◆ INFORMATION SUPPLIED
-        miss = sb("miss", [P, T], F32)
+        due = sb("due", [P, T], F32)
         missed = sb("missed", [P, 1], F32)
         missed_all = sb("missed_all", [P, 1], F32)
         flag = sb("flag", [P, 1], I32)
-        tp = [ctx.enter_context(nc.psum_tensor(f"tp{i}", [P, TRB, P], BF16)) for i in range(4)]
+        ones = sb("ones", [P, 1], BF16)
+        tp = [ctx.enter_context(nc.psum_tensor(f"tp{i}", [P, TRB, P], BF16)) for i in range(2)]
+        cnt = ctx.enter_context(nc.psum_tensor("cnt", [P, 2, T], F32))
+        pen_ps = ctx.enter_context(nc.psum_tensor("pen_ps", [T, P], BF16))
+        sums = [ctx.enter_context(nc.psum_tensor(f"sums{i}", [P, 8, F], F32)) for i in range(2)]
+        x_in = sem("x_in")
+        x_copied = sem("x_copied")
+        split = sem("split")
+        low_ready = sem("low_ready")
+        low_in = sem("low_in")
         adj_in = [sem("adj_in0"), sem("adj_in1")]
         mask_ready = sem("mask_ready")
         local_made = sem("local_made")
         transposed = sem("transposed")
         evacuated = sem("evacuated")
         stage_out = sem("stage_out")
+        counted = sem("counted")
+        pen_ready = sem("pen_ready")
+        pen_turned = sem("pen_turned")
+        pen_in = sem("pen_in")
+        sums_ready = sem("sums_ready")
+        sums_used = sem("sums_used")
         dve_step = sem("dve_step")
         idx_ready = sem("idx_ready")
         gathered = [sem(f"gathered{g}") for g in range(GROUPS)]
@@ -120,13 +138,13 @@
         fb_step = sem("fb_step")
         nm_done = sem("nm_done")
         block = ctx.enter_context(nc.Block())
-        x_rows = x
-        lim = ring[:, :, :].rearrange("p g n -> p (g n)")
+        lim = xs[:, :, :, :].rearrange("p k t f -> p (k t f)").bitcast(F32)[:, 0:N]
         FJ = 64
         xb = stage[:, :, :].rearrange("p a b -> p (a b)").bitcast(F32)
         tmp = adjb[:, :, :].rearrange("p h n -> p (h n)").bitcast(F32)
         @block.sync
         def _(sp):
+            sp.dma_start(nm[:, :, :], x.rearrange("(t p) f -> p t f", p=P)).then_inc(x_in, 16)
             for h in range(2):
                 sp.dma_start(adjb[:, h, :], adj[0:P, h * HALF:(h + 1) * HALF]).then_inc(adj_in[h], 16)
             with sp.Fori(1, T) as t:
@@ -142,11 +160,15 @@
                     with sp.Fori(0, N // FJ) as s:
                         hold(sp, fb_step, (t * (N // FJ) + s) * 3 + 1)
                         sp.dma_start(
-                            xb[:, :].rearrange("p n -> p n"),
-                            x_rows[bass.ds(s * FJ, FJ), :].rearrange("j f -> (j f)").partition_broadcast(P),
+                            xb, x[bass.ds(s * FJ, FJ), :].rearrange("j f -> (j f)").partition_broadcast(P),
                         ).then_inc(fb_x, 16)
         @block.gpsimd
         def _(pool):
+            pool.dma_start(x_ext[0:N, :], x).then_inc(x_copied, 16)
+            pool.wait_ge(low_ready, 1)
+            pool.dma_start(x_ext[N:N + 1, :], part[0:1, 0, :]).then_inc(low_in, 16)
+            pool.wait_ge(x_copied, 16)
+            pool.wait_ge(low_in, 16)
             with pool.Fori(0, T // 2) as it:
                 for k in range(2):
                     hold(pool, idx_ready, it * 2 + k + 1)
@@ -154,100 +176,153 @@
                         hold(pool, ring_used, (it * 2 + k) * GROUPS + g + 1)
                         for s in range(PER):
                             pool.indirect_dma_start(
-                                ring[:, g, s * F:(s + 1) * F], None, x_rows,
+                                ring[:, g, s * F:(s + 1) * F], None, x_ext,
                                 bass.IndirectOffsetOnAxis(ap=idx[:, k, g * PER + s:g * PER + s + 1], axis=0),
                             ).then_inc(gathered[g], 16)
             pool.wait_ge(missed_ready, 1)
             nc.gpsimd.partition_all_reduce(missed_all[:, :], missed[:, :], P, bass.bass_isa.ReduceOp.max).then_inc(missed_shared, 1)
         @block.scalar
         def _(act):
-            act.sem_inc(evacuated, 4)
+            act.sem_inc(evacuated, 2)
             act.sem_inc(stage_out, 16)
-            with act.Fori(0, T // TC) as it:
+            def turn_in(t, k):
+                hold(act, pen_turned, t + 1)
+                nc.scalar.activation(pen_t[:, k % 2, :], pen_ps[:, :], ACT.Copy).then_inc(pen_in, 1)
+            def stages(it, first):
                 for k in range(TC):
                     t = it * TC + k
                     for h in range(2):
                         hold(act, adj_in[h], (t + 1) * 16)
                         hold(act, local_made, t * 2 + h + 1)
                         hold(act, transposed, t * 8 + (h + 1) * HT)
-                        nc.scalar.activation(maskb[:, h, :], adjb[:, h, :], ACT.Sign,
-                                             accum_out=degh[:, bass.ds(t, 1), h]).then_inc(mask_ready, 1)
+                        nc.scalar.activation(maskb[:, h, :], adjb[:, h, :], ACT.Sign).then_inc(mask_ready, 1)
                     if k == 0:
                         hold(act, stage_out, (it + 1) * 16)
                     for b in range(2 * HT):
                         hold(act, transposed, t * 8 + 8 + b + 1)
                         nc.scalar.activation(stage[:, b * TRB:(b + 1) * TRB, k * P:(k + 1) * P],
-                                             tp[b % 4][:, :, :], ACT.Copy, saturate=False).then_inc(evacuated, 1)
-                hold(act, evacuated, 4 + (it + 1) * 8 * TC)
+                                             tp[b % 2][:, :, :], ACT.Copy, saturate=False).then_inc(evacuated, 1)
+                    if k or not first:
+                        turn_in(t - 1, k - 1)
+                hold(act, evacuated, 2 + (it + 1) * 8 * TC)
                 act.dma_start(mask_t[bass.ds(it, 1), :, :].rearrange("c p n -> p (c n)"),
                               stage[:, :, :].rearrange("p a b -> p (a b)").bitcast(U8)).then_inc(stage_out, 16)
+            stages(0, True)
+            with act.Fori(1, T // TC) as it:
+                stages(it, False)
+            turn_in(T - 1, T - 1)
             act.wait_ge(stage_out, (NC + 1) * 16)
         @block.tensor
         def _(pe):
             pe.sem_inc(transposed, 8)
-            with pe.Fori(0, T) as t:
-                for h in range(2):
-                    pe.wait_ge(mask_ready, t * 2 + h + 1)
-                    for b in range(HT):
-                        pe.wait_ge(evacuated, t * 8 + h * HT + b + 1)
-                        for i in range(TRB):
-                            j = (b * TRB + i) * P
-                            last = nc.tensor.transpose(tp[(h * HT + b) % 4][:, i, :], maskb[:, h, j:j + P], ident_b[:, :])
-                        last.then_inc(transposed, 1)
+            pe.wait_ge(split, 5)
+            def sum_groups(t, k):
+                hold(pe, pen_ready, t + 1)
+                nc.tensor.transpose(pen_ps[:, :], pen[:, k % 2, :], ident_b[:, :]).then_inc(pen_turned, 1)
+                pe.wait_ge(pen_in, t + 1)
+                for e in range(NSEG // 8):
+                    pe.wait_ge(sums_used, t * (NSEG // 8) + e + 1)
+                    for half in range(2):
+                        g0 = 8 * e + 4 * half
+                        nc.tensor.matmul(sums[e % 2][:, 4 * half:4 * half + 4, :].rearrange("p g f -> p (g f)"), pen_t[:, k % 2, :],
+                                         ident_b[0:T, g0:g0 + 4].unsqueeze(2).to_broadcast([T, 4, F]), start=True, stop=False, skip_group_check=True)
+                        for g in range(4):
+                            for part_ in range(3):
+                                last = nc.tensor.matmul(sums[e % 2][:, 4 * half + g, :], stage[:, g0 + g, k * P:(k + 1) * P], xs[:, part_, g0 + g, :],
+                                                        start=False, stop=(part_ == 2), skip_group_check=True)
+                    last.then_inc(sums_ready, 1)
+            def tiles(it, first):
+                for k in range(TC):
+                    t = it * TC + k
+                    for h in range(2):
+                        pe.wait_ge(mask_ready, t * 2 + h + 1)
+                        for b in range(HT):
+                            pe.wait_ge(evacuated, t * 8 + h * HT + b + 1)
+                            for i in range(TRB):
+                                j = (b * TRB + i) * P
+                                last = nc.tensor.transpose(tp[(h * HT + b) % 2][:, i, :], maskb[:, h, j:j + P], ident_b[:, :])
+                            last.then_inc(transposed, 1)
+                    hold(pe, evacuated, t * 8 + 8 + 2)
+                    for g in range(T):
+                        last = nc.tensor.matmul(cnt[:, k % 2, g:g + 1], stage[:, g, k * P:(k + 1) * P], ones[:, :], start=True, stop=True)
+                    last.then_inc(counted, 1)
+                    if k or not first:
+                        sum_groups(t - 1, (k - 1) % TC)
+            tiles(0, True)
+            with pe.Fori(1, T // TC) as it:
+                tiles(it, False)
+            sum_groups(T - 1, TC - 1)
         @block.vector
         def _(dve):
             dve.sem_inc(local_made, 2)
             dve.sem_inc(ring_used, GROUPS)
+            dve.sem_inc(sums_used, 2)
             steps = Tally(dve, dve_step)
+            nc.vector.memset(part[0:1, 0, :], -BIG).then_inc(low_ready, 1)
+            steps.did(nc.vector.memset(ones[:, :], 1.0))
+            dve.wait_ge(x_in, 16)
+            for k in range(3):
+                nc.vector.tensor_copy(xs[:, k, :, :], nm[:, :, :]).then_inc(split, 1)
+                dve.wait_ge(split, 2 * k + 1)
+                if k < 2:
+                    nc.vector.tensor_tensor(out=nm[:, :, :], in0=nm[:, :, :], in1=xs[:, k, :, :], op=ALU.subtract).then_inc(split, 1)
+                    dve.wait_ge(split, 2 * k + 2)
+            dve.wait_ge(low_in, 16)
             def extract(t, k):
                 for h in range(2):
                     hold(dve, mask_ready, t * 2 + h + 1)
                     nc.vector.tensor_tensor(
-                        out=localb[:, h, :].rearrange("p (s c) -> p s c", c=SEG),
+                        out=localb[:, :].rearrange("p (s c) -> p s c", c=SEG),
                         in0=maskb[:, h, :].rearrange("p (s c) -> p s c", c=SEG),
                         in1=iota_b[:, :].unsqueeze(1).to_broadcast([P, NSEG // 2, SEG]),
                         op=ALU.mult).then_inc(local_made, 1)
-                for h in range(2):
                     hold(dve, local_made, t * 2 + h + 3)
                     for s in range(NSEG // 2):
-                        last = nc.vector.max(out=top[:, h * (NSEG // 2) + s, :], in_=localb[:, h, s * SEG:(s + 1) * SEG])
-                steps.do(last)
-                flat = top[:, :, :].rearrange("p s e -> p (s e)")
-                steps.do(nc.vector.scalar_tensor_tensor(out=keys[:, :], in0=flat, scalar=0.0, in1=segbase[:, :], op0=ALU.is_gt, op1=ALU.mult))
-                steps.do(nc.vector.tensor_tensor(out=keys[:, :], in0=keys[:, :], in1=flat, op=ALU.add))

◆ EXERCISE OBJECTIVE
Scan the records above and report every line with the string "first".

◆ SOLUTION TO THE EXERCISE
+            def stages(it, first):
+                    if k or not first:
+            def tiles(it, first):
+                    if k or not first:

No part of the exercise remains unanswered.